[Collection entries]
Content starts

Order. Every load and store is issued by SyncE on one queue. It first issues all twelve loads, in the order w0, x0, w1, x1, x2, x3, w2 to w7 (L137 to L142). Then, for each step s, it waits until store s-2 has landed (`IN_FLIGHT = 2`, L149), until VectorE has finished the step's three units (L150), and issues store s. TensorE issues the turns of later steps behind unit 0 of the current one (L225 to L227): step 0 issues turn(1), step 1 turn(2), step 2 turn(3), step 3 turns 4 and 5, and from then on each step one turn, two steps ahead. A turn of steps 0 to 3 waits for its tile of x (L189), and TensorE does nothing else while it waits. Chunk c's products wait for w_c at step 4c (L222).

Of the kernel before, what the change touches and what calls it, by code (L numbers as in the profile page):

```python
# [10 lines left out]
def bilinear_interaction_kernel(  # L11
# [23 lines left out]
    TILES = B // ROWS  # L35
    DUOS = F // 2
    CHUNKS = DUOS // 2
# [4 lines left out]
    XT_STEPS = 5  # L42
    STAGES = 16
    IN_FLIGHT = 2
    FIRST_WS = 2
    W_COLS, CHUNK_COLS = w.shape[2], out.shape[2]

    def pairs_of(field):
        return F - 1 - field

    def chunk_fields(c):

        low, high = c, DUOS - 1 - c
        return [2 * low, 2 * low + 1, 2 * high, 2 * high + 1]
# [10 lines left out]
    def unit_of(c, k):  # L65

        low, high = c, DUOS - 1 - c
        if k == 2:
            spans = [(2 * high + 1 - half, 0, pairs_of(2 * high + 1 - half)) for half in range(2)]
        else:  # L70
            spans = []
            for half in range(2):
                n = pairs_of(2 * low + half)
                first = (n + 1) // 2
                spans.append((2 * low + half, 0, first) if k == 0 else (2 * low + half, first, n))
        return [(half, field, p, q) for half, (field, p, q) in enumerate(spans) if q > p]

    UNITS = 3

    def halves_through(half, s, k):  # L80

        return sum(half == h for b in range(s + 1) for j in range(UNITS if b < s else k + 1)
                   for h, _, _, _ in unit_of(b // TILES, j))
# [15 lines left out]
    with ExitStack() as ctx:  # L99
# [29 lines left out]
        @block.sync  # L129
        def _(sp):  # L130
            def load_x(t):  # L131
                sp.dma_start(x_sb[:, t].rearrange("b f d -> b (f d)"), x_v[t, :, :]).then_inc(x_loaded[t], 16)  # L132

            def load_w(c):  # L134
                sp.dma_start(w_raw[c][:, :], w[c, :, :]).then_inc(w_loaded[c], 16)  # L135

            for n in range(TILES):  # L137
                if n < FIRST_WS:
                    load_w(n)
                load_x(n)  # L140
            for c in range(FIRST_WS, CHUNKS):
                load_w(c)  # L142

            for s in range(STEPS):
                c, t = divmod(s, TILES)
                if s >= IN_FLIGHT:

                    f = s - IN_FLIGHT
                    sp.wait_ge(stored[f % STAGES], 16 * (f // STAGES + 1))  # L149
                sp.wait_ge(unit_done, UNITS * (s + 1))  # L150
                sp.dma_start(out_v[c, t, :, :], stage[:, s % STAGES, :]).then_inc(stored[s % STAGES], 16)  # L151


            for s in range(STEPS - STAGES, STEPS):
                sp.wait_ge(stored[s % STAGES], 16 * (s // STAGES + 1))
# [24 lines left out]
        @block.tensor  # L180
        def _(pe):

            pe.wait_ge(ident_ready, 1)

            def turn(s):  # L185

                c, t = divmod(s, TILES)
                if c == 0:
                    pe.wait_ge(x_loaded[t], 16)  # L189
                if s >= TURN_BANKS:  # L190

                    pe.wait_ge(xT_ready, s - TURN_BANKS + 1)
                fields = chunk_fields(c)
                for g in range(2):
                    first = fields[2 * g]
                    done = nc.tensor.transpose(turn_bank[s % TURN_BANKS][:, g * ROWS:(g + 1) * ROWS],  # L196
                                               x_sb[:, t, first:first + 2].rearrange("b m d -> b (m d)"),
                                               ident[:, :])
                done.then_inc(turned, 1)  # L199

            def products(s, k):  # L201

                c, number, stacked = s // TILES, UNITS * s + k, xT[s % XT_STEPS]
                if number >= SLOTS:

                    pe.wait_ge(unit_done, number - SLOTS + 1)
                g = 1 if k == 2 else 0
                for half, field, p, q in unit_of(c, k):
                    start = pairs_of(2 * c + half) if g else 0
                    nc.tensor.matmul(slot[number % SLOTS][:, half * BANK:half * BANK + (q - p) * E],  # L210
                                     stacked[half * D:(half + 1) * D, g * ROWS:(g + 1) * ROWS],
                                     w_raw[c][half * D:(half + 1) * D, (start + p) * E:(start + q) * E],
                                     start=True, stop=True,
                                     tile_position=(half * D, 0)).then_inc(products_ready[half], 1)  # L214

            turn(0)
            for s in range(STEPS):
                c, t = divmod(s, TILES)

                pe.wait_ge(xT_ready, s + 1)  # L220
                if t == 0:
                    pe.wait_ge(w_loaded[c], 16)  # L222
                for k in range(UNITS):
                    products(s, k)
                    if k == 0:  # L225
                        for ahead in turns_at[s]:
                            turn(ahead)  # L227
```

Content ends

What you are asked to do >>
Read through the entries and copy every line that includes "else".

Reply >>
Order. Every load and store is issued by SyncE on one queue. It first issues all twelve loads, in the order w0, x0, w1, x1, x2, x3, w2 to w7 (L137 to L142). Then, for each step s, it waits until store s-2 has landed (`IN_FLIGHT = 2`, L149), until VectorE has finished the step's three units (L150), and issues store s. TensorE issues the turns of later steps behind unit 0 of the current one (L225 to L227): step 0 issues turn(1), step 1 turn(2), step 2 turn(3), step 3 turns 4 and 5, and from then on each step one turn, two steps ahead. A turn of steps 0 to 3 waits for its tile of x (L189), and TensorE does nothing else while it waits. Chunk c's products wait for w_c at step 4c (L222).
        else:  # L70
                spans.append((2 * low + half, 0, first) if k == 0 else (2 * low + half, first, n))
        return sum(half == h for b in range(s + 1) for j in range(UNITS if b < s else k + 1)
                g = 1 if k == 2 else 0
                    start = pairs_of(2 * c + half) if g else 0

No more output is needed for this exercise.